No volvió a ver a Mila, y ni siquiera sabía si la habían atendido en Leningrado o si la habían evacuado una noche en algún camión. Abandonó el hospital la víspera de Año Nuevo y se unió a una compañía de artillería a pocos kilómetros del lugar del último concierto. Habían logrado romper el cerco y liberar algunas poblaciones; en una de ellas, sus camaradas encontraron un fajo de bonitas tarjetas escritas en alemán con preciosos caracteres góticos. El oficial que las leyó lanzó un juramento. Eran invitaciones a la fiesta con la que pensaban celebrar la caída de Leningrado, el 18 de diciembre en el hotel Astoria… Volski recordó que el coro había cantado dos días antes.
Se sintió orgulloso de haber contribuido con aquel concierto a la defensa de la ciudad.
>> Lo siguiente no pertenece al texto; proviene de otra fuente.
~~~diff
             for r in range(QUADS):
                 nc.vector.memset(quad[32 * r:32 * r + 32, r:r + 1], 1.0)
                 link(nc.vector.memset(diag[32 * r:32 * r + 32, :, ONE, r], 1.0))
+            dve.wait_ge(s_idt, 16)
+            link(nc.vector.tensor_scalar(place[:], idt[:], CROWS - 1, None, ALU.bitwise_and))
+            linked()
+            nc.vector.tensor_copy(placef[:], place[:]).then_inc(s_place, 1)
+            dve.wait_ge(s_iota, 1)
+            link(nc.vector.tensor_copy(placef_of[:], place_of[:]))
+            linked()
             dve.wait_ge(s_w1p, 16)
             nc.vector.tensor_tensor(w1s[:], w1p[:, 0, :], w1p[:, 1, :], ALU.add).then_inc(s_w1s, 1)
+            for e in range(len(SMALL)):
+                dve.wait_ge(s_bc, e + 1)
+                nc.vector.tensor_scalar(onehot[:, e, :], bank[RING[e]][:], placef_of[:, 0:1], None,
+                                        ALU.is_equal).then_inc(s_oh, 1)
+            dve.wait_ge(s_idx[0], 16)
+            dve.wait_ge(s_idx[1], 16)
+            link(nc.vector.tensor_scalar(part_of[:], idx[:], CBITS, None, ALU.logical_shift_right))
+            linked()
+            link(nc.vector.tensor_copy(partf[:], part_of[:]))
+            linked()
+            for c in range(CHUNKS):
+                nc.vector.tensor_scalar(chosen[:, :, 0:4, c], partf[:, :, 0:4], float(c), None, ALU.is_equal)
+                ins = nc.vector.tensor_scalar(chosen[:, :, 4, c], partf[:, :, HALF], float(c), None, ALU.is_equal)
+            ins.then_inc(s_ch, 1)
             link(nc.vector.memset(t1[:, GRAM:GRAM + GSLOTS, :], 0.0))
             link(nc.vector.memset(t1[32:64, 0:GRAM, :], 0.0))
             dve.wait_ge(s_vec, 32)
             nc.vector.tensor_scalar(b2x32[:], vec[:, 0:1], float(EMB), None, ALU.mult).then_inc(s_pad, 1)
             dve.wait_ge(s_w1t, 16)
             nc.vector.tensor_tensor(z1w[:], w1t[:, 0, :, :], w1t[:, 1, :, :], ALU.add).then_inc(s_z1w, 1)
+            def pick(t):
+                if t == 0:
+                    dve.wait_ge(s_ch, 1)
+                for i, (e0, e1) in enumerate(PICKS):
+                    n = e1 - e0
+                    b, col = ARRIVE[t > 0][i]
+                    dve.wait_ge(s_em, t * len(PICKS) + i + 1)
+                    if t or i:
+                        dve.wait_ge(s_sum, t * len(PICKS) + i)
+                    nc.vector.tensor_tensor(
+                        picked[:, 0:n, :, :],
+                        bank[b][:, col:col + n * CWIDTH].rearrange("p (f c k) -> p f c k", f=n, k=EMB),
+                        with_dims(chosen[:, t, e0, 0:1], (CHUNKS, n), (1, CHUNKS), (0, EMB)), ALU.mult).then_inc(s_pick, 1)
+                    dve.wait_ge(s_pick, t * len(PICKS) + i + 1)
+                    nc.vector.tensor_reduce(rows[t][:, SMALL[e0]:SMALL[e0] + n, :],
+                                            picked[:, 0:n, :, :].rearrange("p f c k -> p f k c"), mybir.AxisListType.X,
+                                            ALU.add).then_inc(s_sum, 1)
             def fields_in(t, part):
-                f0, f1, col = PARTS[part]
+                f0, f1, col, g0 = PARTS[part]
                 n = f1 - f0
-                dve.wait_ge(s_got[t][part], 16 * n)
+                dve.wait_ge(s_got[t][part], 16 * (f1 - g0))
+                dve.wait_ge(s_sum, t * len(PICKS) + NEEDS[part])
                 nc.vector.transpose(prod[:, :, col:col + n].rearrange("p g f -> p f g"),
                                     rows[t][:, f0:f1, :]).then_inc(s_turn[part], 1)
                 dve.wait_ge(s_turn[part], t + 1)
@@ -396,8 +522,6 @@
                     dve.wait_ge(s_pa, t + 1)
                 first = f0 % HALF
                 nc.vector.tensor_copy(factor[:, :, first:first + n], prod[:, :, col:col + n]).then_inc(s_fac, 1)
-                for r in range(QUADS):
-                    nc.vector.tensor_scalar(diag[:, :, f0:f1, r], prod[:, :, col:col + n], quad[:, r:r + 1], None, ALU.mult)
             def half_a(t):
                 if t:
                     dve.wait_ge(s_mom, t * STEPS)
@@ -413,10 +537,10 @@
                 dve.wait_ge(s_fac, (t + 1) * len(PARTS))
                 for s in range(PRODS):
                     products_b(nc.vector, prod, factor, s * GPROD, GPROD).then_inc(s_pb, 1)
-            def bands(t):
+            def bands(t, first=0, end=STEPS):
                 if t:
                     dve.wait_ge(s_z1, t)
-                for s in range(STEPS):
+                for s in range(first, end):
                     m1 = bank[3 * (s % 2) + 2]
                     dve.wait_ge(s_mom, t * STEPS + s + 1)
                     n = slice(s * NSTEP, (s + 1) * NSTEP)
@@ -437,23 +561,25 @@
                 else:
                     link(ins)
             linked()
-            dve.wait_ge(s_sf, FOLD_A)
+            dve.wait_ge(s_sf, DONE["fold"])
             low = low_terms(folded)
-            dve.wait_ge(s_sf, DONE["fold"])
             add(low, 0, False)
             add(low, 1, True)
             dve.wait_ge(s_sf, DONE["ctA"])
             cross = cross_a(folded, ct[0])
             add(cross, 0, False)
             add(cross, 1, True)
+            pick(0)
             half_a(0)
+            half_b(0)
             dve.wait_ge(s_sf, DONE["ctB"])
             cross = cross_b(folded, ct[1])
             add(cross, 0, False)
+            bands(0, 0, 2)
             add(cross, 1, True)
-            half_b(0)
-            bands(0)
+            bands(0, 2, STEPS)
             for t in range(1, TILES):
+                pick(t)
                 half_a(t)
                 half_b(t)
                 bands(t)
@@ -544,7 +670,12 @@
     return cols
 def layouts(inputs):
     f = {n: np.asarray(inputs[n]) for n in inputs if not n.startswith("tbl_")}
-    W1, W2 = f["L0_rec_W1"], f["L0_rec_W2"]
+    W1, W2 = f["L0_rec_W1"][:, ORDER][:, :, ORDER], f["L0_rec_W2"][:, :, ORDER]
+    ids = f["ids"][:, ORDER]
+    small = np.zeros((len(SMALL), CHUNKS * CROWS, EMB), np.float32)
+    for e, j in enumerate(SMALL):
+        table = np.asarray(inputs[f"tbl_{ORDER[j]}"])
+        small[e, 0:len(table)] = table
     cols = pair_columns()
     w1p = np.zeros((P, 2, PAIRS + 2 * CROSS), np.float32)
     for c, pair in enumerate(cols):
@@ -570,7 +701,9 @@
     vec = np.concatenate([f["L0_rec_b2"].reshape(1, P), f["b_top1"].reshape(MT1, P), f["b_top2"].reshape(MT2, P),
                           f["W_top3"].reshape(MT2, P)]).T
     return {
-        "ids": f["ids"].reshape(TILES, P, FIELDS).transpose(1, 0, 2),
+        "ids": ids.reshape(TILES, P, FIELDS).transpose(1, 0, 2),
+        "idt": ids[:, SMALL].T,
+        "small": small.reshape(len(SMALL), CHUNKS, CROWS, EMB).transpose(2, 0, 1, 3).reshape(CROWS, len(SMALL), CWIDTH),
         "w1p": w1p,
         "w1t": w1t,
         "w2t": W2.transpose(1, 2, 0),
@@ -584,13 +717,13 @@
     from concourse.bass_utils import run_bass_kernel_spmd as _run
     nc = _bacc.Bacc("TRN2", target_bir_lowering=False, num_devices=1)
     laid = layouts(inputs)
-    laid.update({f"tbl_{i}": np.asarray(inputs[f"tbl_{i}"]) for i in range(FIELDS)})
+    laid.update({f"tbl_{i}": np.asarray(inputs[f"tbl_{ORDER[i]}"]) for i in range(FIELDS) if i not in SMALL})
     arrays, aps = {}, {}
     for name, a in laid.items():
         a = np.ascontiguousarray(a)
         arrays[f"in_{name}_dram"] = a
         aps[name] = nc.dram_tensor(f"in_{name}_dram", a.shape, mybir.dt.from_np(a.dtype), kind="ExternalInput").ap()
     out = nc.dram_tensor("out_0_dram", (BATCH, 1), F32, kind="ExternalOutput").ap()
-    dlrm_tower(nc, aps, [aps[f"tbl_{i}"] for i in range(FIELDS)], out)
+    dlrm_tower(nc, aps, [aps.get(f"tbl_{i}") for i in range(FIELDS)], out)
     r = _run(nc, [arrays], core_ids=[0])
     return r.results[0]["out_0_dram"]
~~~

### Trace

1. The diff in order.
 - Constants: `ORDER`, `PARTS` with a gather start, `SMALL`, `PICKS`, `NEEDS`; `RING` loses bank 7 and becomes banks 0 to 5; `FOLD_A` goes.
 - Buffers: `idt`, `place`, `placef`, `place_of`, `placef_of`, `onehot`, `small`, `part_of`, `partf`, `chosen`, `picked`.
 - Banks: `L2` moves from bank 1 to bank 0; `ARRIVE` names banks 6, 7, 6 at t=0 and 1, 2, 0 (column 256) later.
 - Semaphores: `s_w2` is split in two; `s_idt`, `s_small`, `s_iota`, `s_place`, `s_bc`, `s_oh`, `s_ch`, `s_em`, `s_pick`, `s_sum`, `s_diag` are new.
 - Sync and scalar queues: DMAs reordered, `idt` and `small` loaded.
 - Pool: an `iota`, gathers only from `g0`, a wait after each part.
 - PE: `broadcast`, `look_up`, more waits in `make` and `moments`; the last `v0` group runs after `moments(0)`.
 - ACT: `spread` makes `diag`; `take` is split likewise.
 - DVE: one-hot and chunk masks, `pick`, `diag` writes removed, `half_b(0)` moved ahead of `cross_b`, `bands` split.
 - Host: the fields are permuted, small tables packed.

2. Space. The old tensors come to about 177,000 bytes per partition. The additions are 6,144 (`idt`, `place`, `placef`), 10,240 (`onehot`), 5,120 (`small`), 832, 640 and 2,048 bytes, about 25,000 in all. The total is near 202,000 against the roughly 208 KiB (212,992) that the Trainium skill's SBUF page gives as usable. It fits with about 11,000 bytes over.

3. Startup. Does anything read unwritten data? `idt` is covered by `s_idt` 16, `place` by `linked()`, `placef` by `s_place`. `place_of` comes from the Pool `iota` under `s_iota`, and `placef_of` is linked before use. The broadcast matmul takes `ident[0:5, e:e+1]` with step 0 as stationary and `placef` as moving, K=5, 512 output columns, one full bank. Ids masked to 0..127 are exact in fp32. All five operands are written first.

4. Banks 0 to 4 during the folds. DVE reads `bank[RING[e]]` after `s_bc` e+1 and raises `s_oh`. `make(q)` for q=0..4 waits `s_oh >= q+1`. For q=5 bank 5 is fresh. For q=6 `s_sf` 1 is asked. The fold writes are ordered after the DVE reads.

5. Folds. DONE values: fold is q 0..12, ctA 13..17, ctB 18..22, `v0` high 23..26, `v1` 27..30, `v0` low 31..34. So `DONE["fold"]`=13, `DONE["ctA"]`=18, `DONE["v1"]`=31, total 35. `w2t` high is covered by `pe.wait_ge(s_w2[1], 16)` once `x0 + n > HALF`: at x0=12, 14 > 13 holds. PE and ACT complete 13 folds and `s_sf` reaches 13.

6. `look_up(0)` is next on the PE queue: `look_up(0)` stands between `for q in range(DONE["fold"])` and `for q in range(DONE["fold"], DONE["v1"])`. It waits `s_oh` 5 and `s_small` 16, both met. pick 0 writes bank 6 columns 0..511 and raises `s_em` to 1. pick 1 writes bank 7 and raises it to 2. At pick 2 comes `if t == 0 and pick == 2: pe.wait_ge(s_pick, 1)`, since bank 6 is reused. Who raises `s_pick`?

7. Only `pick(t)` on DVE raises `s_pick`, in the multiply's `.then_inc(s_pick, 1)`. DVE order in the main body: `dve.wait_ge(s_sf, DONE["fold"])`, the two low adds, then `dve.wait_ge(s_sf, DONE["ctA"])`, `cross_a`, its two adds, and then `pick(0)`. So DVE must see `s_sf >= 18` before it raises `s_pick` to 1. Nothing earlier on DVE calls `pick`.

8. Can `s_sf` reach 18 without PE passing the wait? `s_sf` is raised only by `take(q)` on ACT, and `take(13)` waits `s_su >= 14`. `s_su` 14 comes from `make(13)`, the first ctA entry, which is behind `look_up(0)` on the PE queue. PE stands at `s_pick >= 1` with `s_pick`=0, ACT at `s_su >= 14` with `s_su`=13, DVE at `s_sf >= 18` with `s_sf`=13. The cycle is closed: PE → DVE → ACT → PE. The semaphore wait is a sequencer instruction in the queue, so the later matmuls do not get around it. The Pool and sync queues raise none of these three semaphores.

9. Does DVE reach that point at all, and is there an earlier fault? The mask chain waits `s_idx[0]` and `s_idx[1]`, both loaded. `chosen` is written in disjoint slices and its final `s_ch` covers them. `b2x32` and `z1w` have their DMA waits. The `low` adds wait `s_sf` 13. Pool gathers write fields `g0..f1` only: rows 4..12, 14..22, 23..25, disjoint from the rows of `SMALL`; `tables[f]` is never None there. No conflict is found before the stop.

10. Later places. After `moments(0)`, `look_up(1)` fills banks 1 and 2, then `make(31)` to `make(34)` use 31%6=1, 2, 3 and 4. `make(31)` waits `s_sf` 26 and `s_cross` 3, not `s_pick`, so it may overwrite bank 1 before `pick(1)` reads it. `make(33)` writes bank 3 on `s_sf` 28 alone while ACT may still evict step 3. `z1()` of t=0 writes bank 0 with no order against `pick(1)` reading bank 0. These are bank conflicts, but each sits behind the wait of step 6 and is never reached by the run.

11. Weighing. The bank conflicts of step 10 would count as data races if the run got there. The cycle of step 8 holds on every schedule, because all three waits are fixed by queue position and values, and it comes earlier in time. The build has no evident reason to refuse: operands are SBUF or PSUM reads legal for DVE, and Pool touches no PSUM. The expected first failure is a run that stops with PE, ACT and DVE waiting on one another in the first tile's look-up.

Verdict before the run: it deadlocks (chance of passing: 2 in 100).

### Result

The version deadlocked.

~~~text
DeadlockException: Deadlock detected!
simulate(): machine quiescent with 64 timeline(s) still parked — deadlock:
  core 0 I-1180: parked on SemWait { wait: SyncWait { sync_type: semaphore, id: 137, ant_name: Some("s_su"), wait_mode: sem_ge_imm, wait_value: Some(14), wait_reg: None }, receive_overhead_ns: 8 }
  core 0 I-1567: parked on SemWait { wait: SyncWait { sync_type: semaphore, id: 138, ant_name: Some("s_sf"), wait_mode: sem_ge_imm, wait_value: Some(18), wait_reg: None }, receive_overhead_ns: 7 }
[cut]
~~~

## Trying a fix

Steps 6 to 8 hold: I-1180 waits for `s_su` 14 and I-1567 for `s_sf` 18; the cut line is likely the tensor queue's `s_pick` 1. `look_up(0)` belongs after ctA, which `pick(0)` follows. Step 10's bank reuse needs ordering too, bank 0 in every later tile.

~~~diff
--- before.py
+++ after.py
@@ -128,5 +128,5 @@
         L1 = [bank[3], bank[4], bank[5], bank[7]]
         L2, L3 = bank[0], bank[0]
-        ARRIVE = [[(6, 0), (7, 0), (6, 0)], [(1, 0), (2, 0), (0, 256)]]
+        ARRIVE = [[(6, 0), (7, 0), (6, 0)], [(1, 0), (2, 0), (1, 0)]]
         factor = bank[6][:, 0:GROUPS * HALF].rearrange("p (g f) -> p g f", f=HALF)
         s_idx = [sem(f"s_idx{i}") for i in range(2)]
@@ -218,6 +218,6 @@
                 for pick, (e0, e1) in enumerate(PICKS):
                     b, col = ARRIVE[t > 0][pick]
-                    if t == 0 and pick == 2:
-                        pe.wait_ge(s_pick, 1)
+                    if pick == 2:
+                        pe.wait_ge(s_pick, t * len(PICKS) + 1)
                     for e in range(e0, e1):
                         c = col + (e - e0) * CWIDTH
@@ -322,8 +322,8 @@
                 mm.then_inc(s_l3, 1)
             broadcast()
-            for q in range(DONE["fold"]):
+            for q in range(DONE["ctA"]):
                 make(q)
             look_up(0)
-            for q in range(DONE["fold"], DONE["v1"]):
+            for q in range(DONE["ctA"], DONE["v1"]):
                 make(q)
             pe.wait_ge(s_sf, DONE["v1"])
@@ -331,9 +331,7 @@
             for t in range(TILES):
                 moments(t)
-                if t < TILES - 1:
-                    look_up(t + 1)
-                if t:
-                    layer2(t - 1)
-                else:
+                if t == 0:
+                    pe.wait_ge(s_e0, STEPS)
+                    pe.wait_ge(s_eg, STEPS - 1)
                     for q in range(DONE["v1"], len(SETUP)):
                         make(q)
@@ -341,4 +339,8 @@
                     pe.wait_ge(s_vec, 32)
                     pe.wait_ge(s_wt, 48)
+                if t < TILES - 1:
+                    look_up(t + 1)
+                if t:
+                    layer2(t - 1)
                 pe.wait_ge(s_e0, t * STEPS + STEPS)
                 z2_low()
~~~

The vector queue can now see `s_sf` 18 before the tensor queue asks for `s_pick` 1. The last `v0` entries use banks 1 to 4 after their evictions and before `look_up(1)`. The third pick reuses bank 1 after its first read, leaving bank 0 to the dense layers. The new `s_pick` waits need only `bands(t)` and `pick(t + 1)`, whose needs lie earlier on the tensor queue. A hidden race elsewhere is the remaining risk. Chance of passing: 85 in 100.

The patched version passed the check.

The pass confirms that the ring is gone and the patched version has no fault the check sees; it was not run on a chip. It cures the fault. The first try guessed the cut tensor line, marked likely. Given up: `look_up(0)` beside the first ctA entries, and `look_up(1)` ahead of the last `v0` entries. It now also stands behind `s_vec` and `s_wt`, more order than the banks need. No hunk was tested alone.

Luego supo que a mediados de diciembre los alemanes habían sido derrotados cerca de Moscú y eso había salvado Leningrado, con lo que las preciosas invitaciones en caracteres góticos de nada sirvieron… La imposibilidad de determinar el peso de la acción colectiva y del heroísmo individual, de precisar la medida de su combinación, fue una de las lecciones que aprendió en aquellos cuatro años de combates.
La guerra no le dio muchas más. Durante el sitio de Leningrado había convivido con la muerte tan íntimamente como un soldado. Ahora que luchaba en el frente y atravesaba aquellos campos de batalla sembrados de cadáveres, se asombraba de su número pero era consciente de que precisamente tal número atenuaba la singularidad absoluta de cada muerto.
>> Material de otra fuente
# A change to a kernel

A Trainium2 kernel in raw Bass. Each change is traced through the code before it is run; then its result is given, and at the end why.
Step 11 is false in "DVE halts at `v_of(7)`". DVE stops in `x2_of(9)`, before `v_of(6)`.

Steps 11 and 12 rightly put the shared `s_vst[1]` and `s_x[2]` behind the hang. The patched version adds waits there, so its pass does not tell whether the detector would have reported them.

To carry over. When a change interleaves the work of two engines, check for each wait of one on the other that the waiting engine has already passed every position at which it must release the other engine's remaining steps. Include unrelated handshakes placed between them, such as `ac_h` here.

Aprendió, eso sí, mil pormenores de una importancia a menudo vital. Por ejemplo, que aquella casa intacta al pie de un alto árbol que había visto en medio de un pueblo arrasado durante el último concierto, y que tendría que haber sido la primera en volar por los aires, no se había salvado por un milagro, sino por el árbol: ara afinar la puntería, los artilleros eligen un punto de referencia (un campanario, un poste o un árbol), que, por su utilidad balística, se salva mientras todo lo demás es reducido a escombros.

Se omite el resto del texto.